Bahlil menekankan bahwa peningkatan impor ini bukan berarti penambahan kuota impor secara keseluruhan, melainkan pergeseran sumber impor. Indonesia akan mengurangi ketergantungan pada negara-negara Timur Tengah, Afrika, dan Asia Tenggara sebagai pemasok energi, dan mengalihkannya ke AS.
"Ini strategi ‘switch’, kita hanya mengalihkan sumber impor. Tidak ada penambahan beban APBN dan tidak ada peningkatan kuota impor secara keseluruhan. Kita hanya menggeser sumber pasokan," jelas Bahlil usai rapat di Istana Kepresidenan, Jakarta Pusat, Kamis (17 April 2025). Pernyataan ini bertujuan untuk meredam kekhawatiran akan potensi beban fiskal akibat peningkatan impor.
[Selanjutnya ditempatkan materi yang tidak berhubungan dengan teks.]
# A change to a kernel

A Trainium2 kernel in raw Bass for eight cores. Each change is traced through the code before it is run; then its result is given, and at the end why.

Strategi pergeseran sumber impor ini dinilai sebagai langkah strategis untuk menekan tarif impor yang tinggi dari AS. Tarif impor sebesar 32% yang diberlakukan oleh pemerintah AS terhadap produk Indonesia menjadi hambatan bagi eksportir Indonesia. Dengan meningkatkan impor energi dari AS, pemerintah berharap dapat melakukan negosiasi yang lebih kuat untuk menurunkan tarif tersebut.
Langkah ini juga berpotensi memberikan keuntungan bagi PIS. Peningkatan volume pengiriman energi dari AS akan meningkatkan pendapatan dan memperkuat posisi PIS sebagai perusahaan pelayaran nasional yang handal dan terpercaya di kancah internasional. Kesiapan PIS dalam memenuhi standar OFAC menunjukkan komitmen perusahaan dalam menjalankan bisnis secara transparan dan sesuai dengan regulasi internasional.
Namun, strategi ini juga menyimpan potensi tantangan. Pergeseran sumber impor memerlukan perencanaan yang matang dan koordinasi yang baik antara pemerintah, Pertamina, dan PIS. Aspek logistik, termasuk jarak tempuh yang lebih jauh dari AS dibandingkan dengan sumber energi tradisional, perlu dipertimbangkan secara cermat untuk memastikan efisiensi dan daya saing harga.
Selain itu, keberhasilan negosiasi dengan AS untuk menurunkan tarif impor produk Indonesia juga menjadi faktor kunci keberhasilan strategi ini. Jika negosiasi tidak membuahkan hasil yang signifikan, maka peningkatan impor energi dari AS mungkin tidak akan memberikan dampak yang diharapkan terhadap neraca perdagangan dan perekonomian Indonesia.
Secara keseluruhan, rencana peningkatan impor energi dari AS dan kesiapan PIS untuk mendukungnya merupakan langkah strategis yang berpotensi memberikan manfaat bagi Indonesia. Namun, keberhasilan strategi ini sangat bergantung pada perencanaan yang matang, koordinasi yang efektif, dan keberhasilan negosiasi perdagangan dengan AS. Pemantauan dan evaluasi yang berkelanjutan juga diperlukan untuk memastikan efektivitas dan efisiensi strategi ini dalam jangka panjang. Keberhasilan ini juga akan menjadi tolok ukur bagi kemampuan Indonesia dalam bernegosiasi di pasar internasional dan mengelola hubungan perdagangan bilateral secara strategis. Peran PIS sebagai perusahaan pelayaran nasional dalam mendukung strategi ini menjadi kunci keberhasilan implementasinya.